Konferensi IRSA Direspon Dingin
Bogor yang terkenal dengan nuansa ke eksotisannya, kembali dipercaya sebagai tempat diadakannya konferensi tingkat Internasional. Kota ini cenderung lebih tenang dan damai jika dibandingkan dengan Jakarta yang jaraknya terpaut sekitar 60 kilometer. Tak heran jika hampir sebagian kalangan selalu mempertimbangkan Bogor untuk menggelar berbagai acara. Masih hangat membekas peristiwa bom di Hotel JW Marriot dan Ritz-Carlton. Hotel megah tersebut terguncang dengan serangan bom kemarin. Situasi keamanan ibukota di mata Internasional sejenak tercoreng. Namun Bogor tetap tenang, terbukti sebuah event Internasional tetap digelar disini.

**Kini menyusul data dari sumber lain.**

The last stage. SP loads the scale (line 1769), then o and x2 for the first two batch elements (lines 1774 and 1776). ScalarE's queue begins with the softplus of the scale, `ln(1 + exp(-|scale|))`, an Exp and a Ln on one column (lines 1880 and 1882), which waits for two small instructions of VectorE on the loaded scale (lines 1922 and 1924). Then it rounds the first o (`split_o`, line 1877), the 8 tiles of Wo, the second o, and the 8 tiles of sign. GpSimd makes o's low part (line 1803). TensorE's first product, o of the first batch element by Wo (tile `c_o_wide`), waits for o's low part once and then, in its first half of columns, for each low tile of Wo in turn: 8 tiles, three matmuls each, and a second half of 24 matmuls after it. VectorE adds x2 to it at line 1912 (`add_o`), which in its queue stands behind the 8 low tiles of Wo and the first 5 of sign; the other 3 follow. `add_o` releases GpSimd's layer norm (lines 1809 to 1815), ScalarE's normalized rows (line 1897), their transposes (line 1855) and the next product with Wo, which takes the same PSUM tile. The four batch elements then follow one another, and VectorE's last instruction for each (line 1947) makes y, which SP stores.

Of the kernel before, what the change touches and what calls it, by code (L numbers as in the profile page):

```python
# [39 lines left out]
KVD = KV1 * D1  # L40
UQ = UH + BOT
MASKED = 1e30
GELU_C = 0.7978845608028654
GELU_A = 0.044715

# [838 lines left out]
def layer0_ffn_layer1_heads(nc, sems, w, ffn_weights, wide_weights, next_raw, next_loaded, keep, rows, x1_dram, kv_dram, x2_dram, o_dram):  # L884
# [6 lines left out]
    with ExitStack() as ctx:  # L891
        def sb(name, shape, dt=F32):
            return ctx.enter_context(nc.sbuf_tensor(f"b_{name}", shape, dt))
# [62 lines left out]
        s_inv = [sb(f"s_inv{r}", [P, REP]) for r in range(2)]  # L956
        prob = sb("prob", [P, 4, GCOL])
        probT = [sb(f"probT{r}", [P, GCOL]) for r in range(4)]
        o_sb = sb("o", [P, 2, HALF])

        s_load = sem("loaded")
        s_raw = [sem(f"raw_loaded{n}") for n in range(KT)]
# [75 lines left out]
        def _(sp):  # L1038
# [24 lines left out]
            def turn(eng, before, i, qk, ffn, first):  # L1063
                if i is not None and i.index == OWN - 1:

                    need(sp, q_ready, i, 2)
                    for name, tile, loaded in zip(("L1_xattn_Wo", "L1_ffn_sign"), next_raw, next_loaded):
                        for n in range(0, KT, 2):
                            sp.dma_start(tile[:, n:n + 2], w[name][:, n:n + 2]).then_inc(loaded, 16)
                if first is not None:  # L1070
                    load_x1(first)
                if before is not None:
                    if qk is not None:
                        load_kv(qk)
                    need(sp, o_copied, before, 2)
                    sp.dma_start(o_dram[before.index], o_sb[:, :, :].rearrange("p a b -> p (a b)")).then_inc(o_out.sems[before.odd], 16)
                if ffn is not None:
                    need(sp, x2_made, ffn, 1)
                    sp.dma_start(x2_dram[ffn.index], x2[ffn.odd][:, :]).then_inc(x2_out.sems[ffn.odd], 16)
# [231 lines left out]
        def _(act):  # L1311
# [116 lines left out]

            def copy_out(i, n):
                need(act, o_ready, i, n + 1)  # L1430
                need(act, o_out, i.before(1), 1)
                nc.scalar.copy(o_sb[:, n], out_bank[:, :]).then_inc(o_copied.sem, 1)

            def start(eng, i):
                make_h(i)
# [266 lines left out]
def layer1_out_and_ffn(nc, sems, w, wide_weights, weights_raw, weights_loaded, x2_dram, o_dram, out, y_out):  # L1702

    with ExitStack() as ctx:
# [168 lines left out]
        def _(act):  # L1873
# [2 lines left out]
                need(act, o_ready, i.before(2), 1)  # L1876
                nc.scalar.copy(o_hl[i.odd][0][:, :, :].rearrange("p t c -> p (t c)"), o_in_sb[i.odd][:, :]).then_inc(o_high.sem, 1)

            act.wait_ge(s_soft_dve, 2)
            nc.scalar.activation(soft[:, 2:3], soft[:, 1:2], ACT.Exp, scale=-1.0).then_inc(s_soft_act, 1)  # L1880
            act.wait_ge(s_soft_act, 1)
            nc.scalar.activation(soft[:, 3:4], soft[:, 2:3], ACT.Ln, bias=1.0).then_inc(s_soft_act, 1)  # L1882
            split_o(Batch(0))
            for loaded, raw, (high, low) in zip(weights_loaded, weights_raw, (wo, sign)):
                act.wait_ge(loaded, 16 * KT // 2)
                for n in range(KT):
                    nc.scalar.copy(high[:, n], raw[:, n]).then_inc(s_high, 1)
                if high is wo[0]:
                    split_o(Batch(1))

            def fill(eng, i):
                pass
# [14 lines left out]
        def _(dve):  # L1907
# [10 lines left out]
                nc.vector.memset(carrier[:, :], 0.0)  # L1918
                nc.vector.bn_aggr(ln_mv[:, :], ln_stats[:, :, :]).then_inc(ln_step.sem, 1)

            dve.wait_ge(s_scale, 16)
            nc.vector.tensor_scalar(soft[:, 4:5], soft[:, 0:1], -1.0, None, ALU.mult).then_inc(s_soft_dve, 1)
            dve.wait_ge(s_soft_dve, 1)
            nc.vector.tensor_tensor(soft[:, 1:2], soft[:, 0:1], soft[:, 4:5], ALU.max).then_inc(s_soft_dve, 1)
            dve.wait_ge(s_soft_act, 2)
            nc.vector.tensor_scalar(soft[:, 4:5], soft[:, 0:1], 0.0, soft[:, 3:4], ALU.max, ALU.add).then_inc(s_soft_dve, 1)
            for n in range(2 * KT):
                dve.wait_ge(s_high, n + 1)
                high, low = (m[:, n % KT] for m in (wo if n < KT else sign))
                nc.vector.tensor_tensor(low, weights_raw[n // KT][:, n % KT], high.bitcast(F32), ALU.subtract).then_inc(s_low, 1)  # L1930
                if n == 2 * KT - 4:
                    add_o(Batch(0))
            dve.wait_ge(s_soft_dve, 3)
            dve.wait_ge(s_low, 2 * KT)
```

Adalah The 2nd IRSA International Institute, sebuah lembaga kajian antar pakar lintas negara yang menggelar Konferensi pertemuan tersebut di Bogor. The 2nd IRSA International Institute berlangsung pada tanggal 22-23 Juli 2009 mengambil tema The Political Economics of Regional Development. Tema tersebut diambil atas dasar pertimbangan semakin pentingnya peranan pembangunan regional dalam pembangunan nasional. Kebijakan desentralisasi, pertumbuhan ekonomi regional, kebijakan pertanian, perdesaan, dan pangan, serta public governance menjadi topik pembahasan dalam pertemuan itu. Dalam konferensi tersebut hadir sejumlah pakar dari berbagai perguruan tinggi terkemuka dan lembaga-lembaga penting seperti Prof. Iwan J. Azis (Cornell University), Dr Mudrajad Kuncoro (UGM), Prof. Bustanul Arifin (Universitas Lampung), Prof. Chris Manning (ANU), Dr. Wolfgang Fengler (World Bank) dan lainnya.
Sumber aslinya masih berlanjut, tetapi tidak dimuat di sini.